▶ _To do_
Of all the lines in the records below, copy only those that contain the string "nothing".

Extracted records:
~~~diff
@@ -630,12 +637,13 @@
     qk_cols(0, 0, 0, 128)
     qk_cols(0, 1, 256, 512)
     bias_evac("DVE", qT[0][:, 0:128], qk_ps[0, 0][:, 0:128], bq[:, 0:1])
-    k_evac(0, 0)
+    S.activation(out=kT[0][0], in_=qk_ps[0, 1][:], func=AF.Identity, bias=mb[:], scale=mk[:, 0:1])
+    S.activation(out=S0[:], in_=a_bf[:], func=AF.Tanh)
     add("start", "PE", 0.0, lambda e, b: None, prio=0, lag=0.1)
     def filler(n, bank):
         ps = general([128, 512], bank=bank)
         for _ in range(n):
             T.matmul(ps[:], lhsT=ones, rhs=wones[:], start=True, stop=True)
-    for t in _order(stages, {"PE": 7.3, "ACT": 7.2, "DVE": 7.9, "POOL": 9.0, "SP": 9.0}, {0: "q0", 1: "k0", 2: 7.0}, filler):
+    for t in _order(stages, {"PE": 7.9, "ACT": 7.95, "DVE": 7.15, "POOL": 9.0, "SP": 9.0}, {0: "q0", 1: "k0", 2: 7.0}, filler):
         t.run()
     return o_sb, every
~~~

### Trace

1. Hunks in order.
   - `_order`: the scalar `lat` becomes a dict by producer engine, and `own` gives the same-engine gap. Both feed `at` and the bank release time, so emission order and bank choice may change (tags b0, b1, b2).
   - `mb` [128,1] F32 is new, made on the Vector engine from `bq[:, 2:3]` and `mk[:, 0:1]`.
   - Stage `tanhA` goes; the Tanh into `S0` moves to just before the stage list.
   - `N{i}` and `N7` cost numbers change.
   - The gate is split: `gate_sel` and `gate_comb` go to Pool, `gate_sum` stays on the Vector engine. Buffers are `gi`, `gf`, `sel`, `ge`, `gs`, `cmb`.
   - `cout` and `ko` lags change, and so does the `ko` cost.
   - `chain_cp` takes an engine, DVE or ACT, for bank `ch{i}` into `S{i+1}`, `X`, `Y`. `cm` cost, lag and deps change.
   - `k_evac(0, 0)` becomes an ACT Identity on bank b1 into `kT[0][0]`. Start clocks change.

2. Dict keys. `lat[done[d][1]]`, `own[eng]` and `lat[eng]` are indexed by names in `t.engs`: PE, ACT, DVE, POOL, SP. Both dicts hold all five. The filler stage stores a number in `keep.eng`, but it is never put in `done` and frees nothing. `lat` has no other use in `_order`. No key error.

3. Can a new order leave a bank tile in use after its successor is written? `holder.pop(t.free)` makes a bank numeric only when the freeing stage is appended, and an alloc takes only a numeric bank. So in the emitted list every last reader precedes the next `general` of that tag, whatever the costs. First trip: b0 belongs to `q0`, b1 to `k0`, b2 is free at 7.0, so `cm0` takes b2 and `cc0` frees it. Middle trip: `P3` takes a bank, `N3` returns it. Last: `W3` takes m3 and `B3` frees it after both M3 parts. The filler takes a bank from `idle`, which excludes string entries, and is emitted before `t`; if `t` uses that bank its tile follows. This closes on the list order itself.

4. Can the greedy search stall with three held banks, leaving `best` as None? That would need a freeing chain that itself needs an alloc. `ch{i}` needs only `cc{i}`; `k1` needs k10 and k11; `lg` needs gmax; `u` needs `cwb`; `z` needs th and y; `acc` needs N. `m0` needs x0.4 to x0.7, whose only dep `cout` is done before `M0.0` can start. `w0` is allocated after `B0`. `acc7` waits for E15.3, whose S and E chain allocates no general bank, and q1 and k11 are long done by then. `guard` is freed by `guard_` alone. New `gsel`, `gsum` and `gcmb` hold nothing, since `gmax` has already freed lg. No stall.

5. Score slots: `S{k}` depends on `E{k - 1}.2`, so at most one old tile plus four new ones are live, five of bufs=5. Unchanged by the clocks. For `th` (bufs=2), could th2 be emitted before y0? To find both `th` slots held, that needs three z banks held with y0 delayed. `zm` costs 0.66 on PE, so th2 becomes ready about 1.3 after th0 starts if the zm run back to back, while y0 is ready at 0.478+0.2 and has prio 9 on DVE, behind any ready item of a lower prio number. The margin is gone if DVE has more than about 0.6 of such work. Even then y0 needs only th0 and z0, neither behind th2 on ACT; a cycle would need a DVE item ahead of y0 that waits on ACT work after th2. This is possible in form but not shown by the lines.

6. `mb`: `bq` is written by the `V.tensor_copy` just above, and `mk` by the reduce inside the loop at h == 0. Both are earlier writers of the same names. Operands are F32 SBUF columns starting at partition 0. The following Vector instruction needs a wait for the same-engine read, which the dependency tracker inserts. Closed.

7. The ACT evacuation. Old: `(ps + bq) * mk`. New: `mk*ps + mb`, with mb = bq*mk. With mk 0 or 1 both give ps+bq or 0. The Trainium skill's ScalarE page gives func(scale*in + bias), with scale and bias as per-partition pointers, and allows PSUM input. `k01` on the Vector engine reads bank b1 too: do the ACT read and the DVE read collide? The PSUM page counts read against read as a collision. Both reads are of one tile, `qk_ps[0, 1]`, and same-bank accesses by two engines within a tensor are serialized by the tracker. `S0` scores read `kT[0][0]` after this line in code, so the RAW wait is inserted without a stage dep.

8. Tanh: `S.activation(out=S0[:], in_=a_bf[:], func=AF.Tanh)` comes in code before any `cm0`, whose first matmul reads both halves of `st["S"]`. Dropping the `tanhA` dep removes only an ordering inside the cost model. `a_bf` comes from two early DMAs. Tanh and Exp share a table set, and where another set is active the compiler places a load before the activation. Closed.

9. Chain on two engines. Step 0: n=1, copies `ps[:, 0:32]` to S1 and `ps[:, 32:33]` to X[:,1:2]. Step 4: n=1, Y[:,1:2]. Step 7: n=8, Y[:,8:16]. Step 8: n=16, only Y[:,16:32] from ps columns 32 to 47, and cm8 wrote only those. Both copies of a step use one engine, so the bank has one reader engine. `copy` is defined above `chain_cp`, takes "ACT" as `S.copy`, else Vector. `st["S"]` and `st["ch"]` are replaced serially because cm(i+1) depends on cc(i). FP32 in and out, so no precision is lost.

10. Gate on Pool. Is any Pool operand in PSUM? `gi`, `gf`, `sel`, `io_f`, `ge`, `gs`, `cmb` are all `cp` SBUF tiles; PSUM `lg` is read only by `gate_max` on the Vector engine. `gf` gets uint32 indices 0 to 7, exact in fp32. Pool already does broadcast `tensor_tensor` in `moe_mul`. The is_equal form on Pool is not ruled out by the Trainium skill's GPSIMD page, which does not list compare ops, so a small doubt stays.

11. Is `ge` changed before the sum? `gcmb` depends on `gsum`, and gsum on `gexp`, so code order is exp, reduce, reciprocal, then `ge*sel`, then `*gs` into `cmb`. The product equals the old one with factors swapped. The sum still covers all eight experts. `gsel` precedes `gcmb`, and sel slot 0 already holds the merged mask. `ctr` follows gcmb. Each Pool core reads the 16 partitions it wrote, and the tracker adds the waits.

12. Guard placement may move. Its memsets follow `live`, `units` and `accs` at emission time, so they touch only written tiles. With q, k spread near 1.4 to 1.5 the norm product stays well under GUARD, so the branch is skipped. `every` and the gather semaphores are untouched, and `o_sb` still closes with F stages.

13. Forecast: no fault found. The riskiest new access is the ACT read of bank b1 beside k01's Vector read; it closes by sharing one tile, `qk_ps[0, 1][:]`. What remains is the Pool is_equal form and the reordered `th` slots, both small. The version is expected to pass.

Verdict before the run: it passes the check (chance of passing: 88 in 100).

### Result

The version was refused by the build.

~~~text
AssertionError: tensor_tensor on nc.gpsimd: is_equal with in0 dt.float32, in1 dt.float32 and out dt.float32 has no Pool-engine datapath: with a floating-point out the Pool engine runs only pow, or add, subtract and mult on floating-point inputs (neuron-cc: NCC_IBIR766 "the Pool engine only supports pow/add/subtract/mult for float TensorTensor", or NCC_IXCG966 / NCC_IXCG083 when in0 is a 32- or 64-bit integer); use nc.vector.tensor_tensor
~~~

▶ _Worked solution_
2. Dict keys. `lat[done[d][1]]`, `own[eng]` and `lat[eng]` are indexed by names in `t.engs`: PE, ACT, DVE, POOL, SP. Both dicts hold all five. The filler stage stores a number in `keep.eng`, but it is never put in `done` and frees nothing. `lat` has no other use in `_order`. No key error.
4. Can the greedy search stall with three held banks, leaving `best` as None? That would need a freeing chain that itself needs an alloc. `ch{i}` needs only `cc{i}`; `k1` needs k10 and k11; `lg` needs gmax; `u` needs `cwb`; `z` needs th and y; `acc` needs N. `m0` needs x0.4 to x0.7, whose only dep `cout` is done before `M0.0` can start. `w0` is allocated after `B0`. `acc7` waits for E15.3, whose S and E chain allocates no general bank, and q1 and k11 are long done by then. `guard` is freed by `guard_` alone. New `gsel`, `gsum` and `gcmb` hold nothing, since `gmax` has already freed lg. No stall.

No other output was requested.